→ Problem requirements: Go through the lines below and count those that contain "unsqueeze"; the number is all that should be returned.

(Records contained in a dataset)

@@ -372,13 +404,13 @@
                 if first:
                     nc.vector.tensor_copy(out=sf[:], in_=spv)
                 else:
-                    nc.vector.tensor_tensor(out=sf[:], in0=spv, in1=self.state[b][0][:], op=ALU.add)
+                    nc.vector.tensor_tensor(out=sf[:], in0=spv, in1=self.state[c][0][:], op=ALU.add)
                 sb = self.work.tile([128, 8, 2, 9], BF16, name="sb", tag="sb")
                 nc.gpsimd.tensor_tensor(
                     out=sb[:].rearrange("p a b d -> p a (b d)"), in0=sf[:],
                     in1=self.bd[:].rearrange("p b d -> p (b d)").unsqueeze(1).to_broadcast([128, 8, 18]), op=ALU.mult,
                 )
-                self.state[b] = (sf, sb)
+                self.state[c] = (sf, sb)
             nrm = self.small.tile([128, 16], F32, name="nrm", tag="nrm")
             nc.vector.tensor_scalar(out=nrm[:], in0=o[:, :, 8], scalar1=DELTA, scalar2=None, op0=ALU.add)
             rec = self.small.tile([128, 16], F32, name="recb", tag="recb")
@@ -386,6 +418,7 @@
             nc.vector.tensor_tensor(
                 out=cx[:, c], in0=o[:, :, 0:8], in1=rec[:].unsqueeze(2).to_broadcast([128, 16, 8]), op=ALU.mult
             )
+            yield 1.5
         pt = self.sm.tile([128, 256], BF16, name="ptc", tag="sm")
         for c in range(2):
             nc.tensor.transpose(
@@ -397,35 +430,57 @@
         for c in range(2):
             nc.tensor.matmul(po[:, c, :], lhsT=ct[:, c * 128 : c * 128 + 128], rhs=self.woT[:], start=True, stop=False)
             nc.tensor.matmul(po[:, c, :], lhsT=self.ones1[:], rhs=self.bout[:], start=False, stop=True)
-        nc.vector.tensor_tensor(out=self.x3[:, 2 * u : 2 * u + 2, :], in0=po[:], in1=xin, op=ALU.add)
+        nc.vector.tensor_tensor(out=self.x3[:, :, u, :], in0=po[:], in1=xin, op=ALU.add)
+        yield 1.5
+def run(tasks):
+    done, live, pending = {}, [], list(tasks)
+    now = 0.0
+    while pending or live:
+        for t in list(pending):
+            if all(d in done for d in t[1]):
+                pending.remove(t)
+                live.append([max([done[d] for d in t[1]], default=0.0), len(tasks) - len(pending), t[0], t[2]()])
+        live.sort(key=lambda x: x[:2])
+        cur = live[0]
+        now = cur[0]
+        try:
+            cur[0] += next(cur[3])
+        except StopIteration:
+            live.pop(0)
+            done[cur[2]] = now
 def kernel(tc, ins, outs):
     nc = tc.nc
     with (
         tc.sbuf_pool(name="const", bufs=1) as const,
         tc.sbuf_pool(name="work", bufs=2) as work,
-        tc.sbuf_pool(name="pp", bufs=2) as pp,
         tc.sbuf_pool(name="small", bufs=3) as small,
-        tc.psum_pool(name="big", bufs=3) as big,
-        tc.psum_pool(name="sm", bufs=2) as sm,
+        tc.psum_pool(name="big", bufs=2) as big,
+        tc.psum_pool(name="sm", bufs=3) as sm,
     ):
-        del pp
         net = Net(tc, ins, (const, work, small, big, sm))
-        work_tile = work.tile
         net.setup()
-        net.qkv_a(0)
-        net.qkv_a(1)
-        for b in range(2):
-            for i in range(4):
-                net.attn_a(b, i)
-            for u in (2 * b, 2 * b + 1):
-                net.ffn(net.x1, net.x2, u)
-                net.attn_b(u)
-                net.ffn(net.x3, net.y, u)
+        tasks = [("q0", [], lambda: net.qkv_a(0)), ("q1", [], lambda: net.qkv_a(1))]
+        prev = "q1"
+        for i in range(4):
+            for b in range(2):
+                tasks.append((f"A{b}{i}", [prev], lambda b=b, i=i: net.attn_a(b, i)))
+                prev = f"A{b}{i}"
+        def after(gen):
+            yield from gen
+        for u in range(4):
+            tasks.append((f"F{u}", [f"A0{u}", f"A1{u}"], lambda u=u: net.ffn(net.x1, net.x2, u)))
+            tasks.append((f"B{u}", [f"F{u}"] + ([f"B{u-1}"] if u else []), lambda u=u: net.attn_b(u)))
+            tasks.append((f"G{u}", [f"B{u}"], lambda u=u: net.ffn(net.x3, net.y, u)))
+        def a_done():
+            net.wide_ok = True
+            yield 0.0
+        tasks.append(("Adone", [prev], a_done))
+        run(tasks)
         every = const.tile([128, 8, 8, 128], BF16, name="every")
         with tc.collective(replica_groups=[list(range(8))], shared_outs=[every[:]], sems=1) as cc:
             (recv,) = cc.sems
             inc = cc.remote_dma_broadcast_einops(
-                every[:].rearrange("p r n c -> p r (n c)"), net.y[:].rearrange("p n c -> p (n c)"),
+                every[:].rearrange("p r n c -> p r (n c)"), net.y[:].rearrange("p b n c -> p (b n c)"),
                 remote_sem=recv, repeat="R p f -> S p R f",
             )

→ Exercise solution: 2